DNA Topoisomerase II beta (TOP2B) acts on DNA topology during transcription and has a critical role in neural development. Heterozygous pathogenic changes in its encoding gene, TOP2B (MIM *126431), has been linked with three overlapping phenotypes characterized by immunodeficiency, acral and urogenital anomalies: Hoffman, BILU and Ablepharon-macrostomia-like syndrome. We herein report on a mother and two sons with distinct TOP2B-phenotype. Two males reported further delineated genital phenotype of males and all reported patients were reviewed for genotypephenotype correlation.

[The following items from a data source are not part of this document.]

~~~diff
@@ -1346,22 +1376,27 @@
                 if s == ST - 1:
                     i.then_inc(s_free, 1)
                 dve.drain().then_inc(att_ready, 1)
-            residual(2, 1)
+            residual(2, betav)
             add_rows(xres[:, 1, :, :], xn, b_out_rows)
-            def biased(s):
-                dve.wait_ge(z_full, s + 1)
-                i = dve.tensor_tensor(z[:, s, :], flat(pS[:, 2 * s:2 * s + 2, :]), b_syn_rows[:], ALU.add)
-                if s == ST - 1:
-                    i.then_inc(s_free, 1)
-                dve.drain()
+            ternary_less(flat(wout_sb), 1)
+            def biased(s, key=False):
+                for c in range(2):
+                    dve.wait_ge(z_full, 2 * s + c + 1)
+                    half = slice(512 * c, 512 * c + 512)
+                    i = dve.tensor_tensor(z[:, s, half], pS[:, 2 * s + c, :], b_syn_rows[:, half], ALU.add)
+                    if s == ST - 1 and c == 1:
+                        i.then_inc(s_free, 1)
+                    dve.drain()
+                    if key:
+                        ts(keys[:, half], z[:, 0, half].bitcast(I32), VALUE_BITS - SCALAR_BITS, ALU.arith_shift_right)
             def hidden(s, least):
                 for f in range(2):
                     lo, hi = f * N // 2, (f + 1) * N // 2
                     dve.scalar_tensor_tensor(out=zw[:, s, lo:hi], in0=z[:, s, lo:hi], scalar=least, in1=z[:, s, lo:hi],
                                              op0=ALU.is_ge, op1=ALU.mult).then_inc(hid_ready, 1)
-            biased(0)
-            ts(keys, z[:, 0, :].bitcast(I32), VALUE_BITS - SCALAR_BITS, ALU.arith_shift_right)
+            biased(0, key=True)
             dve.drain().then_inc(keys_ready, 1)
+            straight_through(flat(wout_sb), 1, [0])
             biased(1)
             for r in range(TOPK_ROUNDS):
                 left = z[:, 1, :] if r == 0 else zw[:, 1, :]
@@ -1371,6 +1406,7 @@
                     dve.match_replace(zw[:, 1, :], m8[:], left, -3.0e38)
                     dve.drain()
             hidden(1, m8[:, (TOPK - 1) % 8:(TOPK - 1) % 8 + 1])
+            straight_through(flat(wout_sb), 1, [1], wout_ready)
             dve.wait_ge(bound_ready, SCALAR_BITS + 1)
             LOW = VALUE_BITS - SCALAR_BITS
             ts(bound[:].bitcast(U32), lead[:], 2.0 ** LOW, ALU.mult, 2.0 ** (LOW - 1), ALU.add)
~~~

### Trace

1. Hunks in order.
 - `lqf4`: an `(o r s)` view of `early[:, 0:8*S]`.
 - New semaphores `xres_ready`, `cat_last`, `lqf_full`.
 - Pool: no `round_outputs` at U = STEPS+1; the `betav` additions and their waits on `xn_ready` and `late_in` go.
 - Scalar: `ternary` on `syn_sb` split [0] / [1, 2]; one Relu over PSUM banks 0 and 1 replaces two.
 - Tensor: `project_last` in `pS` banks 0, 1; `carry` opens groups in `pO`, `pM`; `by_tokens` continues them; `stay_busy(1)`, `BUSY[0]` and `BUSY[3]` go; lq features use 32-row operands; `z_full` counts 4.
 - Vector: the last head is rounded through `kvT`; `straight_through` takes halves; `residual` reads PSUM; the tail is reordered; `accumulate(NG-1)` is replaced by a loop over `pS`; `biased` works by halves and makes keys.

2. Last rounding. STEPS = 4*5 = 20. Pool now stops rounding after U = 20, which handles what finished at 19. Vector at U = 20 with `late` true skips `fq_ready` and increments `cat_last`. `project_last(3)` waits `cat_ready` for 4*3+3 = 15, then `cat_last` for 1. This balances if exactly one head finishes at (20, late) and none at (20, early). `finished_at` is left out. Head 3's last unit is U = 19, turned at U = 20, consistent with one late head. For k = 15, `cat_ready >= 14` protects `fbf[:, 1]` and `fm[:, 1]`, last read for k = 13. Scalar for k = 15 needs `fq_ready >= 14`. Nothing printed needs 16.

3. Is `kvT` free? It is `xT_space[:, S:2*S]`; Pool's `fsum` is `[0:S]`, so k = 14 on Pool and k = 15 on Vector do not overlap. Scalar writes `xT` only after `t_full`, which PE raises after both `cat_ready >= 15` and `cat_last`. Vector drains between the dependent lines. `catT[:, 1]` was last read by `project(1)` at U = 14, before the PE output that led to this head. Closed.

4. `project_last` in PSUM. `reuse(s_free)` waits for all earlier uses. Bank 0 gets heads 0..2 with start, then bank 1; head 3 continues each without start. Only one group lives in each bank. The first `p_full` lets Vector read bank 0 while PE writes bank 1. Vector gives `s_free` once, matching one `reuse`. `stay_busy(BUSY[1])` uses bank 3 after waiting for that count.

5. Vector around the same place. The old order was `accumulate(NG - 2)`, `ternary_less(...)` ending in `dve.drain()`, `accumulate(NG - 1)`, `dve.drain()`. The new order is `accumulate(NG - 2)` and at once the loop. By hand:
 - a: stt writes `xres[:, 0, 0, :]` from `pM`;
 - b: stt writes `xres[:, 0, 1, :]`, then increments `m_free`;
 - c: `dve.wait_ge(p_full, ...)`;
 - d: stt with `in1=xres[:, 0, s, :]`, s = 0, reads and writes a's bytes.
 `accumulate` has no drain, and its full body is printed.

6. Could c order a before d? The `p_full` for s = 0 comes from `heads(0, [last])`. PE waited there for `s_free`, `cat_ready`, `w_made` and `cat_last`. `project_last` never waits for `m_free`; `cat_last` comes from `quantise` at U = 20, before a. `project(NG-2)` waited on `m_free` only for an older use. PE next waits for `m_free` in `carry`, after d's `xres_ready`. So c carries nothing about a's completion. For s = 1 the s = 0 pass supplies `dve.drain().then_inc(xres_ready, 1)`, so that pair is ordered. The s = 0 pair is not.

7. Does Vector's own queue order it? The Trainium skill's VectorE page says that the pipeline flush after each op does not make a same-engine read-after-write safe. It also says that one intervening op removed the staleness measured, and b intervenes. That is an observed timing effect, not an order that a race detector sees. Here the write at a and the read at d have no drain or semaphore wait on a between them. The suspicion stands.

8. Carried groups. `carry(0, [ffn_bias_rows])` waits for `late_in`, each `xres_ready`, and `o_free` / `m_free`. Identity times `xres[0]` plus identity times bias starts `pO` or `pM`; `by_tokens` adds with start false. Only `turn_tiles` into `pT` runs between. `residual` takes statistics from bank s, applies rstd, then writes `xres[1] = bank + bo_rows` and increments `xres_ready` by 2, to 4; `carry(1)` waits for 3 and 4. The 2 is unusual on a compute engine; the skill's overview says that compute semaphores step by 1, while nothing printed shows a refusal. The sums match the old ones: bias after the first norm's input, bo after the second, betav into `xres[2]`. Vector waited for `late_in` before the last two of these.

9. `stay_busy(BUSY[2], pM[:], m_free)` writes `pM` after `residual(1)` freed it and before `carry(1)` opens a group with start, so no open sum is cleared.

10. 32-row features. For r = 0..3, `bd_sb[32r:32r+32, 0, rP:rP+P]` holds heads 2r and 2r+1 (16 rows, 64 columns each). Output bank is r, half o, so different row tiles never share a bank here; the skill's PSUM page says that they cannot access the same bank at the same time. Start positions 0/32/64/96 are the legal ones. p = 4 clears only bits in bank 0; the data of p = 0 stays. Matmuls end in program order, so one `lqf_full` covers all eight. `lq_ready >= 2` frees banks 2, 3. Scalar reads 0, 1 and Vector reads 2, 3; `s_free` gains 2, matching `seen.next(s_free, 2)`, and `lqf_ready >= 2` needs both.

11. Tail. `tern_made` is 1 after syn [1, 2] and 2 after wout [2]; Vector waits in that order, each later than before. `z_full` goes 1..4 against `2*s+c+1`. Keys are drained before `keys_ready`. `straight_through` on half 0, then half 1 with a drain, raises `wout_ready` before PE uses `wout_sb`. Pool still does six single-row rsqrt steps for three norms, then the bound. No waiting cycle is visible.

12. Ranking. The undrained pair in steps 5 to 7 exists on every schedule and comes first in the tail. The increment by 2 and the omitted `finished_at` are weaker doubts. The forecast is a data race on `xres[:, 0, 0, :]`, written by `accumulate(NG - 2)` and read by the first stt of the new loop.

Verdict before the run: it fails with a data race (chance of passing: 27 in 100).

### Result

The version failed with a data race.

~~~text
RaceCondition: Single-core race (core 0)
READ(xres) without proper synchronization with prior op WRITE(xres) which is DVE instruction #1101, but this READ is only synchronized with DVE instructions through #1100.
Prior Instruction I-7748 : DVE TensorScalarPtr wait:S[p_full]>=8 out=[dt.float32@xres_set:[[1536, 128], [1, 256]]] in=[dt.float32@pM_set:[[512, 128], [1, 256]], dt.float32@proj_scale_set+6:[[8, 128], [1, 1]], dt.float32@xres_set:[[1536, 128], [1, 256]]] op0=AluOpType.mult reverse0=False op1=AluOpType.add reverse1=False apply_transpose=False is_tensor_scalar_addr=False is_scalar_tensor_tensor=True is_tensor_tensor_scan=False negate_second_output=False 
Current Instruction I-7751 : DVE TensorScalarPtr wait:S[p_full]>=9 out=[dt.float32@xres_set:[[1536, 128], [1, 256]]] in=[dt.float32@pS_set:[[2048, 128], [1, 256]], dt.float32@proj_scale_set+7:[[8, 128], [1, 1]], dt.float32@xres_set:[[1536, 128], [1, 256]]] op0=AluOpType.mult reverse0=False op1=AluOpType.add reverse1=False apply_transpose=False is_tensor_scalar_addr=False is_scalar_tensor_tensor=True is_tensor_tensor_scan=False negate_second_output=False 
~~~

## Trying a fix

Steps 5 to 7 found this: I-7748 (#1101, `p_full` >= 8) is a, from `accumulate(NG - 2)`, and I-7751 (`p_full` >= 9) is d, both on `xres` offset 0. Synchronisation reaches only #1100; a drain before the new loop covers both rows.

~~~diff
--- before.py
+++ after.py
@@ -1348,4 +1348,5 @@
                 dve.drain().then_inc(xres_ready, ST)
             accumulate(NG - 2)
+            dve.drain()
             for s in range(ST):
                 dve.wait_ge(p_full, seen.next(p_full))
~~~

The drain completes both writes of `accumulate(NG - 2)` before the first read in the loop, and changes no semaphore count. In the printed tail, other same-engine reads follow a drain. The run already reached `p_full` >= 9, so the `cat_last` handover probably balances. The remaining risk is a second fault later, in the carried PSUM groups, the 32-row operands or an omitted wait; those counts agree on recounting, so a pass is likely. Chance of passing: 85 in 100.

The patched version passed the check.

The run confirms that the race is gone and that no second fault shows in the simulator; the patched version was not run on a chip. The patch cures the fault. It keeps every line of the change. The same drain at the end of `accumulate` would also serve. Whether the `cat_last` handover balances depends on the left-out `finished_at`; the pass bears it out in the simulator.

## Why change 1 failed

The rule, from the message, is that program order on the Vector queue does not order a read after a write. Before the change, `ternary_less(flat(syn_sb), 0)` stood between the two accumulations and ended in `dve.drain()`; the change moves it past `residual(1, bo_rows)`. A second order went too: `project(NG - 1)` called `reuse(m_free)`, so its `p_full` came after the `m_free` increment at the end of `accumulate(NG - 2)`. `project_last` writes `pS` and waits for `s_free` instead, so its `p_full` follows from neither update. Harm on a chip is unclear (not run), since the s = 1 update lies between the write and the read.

We believe the patients reported herein along with the previously defined 11 represent a phenotypic spectrum from mild-to-severe immunological, acral and urogenital involvement, for which we propose the acronym TOP2B-related Immunodeficiency and Congenital Anomalies Spectrum (TICAS).

Automated summary

DNA Topoisomerase II beta (TOP2B) is involved in DNA topology during transcription and plays a critical role in neural development. Pathogenic changes in the TOP2B gene have been associated with overlapping immunodeficiency, acral, and urogenital anomalies. In this study, we report on a family with distinct TOP2B-associated phenotypes and propose a new acronym, TICAS, to describe the phenotypic spectrum observed in these patients.